ある日、ベビーシッターに息子をあずけたとき「今日はヤギさんを一緒に見に行きました」と報告された。
どこにヤギがいるんですかと思わず聞いた。徒歩圏内にヤギがいるなんて、ぜんぜん知らなかったのだ。
聞けば車でよく通る場所だった。私も息子と一緒にヤギを見たいと思ったので、行ってみることにした。
ヤギはいた。しかもたくさん。
ヤギがいたのは、仕事でもよく足を運んでいた建物と消防署の間の道。こんなところにこんな道があり、こんなにヤギがいたなんて。

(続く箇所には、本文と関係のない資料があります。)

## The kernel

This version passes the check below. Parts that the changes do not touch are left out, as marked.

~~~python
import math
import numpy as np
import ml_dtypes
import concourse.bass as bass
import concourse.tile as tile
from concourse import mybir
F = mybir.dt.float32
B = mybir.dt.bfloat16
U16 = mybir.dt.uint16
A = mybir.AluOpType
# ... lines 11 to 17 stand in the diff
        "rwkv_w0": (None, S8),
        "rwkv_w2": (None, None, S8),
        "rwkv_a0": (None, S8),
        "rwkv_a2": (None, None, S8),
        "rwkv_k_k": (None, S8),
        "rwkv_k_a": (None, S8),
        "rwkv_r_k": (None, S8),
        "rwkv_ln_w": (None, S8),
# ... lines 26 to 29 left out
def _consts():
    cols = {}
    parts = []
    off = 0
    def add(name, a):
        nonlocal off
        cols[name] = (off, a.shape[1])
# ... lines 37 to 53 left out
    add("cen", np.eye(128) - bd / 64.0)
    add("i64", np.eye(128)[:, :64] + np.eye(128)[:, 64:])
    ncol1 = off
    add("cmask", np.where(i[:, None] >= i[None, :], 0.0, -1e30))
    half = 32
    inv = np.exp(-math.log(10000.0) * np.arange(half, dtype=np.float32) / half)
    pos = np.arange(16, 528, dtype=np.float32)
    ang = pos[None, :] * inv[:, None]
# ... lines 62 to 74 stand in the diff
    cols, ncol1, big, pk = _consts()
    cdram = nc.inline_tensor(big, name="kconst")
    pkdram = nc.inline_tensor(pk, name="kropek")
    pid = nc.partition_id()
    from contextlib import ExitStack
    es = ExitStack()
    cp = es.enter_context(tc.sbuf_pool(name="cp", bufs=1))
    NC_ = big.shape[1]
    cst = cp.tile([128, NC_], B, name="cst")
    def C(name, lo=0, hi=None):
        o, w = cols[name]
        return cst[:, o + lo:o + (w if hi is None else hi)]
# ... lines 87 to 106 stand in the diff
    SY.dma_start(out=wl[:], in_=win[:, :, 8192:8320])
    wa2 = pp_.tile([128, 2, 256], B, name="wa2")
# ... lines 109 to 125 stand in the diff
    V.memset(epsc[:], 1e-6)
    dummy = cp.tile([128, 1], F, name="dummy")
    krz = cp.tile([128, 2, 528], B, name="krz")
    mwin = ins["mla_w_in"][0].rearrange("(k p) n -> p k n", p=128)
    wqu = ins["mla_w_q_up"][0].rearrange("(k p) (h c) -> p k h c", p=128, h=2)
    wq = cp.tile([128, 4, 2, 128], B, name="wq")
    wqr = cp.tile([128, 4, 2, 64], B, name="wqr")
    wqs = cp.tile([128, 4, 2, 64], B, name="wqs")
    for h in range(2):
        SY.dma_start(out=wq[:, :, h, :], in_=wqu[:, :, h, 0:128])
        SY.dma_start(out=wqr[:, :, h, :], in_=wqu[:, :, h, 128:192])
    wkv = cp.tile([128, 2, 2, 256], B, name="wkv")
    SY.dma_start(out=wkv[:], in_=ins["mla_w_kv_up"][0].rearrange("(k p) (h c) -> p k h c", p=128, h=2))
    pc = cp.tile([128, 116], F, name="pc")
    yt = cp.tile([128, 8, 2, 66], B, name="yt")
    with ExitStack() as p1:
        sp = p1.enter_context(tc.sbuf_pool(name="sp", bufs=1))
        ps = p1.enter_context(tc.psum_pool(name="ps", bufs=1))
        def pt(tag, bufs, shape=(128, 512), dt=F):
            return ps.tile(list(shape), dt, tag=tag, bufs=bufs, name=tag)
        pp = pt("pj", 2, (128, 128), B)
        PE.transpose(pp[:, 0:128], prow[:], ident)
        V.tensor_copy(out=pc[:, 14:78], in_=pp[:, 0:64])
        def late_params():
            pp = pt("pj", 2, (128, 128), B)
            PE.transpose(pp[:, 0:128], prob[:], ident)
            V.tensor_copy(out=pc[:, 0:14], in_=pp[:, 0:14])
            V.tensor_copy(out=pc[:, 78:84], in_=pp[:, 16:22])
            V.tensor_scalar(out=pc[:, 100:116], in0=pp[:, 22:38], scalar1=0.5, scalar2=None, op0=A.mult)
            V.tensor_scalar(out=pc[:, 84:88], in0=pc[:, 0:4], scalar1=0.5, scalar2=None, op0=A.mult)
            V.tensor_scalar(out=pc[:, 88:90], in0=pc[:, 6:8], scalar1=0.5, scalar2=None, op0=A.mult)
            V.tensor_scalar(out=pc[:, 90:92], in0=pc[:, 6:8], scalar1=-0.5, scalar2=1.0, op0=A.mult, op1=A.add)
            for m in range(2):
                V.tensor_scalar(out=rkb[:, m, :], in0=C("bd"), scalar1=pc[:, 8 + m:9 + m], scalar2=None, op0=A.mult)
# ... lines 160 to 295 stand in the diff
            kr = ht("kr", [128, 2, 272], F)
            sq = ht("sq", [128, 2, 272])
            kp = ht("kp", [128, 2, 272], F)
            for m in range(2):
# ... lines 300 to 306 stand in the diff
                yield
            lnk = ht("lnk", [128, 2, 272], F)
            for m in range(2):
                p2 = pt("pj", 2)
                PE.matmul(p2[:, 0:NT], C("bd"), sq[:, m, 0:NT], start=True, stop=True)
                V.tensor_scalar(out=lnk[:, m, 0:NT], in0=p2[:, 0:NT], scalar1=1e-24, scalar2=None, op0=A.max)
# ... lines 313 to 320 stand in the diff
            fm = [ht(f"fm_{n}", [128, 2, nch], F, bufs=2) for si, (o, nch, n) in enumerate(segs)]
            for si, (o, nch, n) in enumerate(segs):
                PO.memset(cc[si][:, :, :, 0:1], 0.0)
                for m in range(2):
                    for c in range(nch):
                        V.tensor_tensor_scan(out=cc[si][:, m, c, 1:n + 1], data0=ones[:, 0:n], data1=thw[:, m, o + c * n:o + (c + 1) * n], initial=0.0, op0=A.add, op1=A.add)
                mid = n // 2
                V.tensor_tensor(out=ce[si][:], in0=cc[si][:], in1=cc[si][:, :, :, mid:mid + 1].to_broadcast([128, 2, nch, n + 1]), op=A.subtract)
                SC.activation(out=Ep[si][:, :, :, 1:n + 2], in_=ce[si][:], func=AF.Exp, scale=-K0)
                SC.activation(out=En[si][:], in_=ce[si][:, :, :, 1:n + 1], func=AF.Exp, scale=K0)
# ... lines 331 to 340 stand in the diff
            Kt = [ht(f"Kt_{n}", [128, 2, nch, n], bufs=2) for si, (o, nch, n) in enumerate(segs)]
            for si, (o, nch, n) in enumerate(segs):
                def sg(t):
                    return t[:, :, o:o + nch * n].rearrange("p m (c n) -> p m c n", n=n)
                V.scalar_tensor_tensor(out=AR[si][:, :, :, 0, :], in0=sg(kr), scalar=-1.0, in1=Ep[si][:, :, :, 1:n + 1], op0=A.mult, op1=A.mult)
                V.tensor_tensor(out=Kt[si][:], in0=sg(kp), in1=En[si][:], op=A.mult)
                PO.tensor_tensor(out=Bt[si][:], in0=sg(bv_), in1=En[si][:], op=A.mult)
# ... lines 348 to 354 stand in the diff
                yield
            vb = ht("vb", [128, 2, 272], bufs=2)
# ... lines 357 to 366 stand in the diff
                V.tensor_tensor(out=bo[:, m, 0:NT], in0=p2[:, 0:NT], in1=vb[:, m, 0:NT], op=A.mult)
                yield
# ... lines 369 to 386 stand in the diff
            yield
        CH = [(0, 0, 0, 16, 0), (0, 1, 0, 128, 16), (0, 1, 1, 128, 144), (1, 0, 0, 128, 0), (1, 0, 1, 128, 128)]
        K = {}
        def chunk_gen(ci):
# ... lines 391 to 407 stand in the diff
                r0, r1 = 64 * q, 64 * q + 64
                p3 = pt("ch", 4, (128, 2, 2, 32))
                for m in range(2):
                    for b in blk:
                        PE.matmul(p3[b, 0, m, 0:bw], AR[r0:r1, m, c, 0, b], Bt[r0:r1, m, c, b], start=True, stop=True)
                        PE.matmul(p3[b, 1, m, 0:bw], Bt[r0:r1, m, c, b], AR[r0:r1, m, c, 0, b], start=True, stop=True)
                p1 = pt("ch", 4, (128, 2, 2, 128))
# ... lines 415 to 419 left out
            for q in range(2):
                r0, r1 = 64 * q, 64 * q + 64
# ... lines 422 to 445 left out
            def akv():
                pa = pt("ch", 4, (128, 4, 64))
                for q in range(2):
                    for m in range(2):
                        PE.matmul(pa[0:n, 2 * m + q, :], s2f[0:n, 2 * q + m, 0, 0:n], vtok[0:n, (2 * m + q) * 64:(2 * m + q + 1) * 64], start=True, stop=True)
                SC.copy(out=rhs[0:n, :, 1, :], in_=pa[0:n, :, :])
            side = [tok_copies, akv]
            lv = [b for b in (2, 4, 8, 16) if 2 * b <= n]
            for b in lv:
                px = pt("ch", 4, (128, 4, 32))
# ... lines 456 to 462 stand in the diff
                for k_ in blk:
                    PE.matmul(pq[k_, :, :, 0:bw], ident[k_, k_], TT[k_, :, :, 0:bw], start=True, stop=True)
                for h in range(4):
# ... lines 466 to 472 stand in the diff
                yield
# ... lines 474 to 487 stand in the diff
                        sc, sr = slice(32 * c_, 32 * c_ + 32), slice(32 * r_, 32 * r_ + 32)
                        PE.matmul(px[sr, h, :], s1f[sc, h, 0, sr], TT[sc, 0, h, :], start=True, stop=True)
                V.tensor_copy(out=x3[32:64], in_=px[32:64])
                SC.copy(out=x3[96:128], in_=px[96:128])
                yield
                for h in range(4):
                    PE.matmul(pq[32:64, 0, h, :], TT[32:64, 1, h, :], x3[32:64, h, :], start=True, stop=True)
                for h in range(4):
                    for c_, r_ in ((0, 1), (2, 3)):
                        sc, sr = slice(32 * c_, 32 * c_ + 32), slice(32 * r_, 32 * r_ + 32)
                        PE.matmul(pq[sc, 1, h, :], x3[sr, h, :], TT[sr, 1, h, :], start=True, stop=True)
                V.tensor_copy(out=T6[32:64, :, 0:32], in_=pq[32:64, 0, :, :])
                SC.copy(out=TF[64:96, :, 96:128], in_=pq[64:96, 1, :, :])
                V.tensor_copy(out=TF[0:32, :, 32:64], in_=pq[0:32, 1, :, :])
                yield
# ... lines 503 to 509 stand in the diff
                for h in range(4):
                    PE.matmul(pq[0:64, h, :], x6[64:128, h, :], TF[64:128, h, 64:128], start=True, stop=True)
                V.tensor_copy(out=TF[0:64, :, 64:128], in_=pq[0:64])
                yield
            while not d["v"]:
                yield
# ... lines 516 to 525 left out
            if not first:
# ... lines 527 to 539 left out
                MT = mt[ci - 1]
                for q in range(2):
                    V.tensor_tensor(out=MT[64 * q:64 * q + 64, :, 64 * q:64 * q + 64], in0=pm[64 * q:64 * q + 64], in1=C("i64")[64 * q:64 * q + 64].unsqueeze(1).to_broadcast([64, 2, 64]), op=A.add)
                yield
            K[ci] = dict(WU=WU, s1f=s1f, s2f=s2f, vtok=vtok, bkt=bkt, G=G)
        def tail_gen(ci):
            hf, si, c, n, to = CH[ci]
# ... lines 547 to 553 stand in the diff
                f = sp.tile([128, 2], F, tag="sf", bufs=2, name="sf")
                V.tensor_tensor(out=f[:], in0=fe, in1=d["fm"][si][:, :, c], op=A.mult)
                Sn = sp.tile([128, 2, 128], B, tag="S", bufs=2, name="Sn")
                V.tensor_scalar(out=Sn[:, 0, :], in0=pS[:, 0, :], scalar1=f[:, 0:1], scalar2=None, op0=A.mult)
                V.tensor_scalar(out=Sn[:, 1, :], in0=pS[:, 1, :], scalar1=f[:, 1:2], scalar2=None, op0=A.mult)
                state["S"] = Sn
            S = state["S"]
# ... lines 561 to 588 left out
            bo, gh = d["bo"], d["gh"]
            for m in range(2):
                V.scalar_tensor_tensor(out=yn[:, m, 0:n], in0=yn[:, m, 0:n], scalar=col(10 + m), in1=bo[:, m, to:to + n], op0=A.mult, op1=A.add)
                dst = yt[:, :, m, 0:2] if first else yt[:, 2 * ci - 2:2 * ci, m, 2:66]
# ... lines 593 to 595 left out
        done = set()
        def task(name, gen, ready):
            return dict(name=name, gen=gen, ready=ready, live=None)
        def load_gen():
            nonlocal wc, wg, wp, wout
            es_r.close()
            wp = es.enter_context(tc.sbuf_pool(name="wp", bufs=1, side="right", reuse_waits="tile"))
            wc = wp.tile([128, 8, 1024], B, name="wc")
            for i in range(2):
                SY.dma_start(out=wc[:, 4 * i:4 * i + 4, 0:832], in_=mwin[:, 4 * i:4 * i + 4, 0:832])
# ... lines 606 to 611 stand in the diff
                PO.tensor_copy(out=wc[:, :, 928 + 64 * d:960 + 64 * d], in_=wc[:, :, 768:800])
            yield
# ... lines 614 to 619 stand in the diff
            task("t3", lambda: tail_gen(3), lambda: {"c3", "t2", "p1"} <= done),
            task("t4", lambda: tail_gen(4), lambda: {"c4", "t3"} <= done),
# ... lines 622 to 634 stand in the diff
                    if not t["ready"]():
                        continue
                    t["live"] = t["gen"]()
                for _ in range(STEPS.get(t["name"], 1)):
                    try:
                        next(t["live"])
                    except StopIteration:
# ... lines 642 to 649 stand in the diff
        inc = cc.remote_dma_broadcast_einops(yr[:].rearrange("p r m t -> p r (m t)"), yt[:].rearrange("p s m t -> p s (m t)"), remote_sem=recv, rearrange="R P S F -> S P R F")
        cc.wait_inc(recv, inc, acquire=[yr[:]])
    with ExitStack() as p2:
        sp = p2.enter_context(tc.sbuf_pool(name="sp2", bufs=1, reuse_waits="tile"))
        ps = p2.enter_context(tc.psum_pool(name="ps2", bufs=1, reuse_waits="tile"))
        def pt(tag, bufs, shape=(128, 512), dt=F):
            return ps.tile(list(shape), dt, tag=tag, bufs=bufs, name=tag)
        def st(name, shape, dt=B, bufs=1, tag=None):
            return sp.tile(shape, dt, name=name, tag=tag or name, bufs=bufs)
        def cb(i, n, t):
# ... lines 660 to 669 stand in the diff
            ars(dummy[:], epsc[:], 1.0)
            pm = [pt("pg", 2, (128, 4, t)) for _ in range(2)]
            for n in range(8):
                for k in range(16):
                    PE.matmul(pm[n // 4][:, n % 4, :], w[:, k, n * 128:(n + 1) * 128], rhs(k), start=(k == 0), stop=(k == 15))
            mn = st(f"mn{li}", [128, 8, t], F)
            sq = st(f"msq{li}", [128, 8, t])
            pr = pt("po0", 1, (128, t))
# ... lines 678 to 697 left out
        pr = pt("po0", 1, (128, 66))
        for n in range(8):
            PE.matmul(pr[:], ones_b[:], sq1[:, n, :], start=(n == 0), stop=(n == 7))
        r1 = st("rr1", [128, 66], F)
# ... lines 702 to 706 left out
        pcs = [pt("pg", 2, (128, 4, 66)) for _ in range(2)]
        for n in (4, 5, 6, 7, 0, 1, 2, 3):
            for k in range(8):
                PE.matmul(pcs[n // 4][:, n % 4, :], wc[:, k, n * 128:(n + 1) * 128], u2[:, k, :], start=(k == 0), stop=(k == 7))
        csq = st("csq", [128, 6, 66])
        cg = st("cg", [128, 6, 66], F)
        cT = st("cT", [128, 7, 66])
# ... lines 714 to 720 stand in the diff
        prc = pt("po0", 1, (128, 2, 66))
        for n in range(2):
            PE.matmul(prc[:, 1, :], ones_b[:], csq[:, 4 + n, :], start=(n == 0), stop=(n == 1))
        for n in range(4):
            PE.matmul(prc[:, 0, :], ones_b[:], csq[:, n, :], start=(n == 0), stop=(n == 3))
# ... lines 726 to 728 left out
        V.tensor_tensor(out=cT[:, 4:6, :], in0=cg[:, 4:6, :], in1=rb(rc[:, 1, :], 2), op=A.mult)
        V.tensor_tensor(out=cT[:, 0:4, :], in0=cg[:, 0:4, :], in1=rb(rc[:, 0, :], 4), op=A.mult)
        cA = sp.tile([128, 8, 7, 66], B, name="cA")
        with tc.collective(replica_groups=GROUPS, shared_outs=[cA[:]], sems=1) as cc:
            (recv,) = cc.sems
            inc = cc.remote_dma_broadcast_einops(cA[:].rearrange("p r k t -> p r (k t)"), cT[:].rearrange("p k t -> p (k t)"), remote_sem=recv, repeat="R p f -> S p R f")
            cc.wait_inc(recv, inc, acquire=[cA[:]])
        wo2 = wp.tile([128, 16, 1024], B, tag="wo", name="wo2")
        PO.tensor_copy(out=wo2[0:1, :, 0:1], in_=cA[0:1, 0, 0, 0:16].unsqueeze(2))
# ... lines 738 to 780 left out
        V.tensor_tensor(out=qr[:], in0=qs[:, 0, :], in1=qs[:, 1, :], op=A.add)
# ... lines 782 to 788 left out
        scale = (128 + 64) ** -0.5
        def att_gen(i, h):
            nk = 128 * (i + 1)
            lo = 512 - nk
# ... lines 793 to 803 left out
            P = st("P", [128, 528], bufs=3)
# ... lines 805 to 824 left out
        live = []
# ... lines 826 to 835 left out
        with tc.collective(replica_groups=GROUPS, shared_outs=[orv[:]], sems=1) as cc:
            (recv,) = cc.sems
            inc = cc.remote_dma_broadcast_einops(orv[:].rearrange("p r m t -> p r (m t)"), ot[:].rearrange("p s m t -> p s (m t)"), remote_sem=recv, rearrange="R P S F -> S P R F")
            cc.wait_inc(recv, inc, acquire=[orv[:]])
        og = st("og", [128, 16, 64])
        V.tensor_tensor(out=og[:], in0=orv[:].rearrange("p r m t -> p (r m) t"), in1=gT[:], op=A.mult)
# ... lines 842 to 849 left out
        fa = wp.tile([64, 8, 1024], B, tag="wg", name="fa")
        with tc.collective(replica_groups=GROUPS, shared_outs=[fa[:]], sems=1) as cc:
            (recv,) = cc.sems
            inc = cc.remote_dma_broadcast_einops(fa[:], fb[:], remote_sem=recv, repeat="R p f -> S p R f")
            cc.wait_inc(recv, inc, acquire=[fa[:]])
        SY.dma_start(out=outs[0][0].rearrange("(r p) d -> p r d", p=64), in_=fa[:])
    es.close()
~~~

私は職業柄いろんなところへ取材に行くので、県内のいろんなスポットを知っているつもりだったけど、ぜんぜんだった。県内どころか、住んでいる半径数キロメートルのこともたいして知らなかったのだ。
そんなことを思いながらヤギに歩み寄る。近づくとヤギもこちらに興味を示してくれて、ぞろぞろと集まってくる。
すかさず息子に「ヤギさんだね」と声をかけた。息子は抱っこひもの中でまっすぐな姿勢を保ったまま、ため息が聞こえてきそうなほどうっとりした表情でヤギを見つめている。こんな表情ができるんだ、と思わず息子を見つめていると、ヤギが一言「めぇ」と言った
数分間ヤギ見を楽しんだあと「ヤギさんばいばい」と挨拶し、背を向けて歩き出した。
数歩歩いたところで後ろから、先ほどより大きな声で「めぇ~」と聞こえた。
思わず振り返ると、ヤギが全員こちらを見つめている。
あまりにも全ヤギがこちらを見ているので思わず笑ってしまった。
ふと、きっと私ひとりで足を運んでいたら、ヤギたちはこんな風に見送ってはくれなかっただろうとなんとなく思った。0歳児のピュアな存在があったから、ヤギは勢ぞろいで見送ってくれたのだろう。
「これからがんばれよ」
ふと、ヤギは息子にそんなことを言ったんじゃないかと思った。ヤギたちのあのまなざしは、私には入り込めない、純粋に生きている者同士のエールだったんじゃないかと。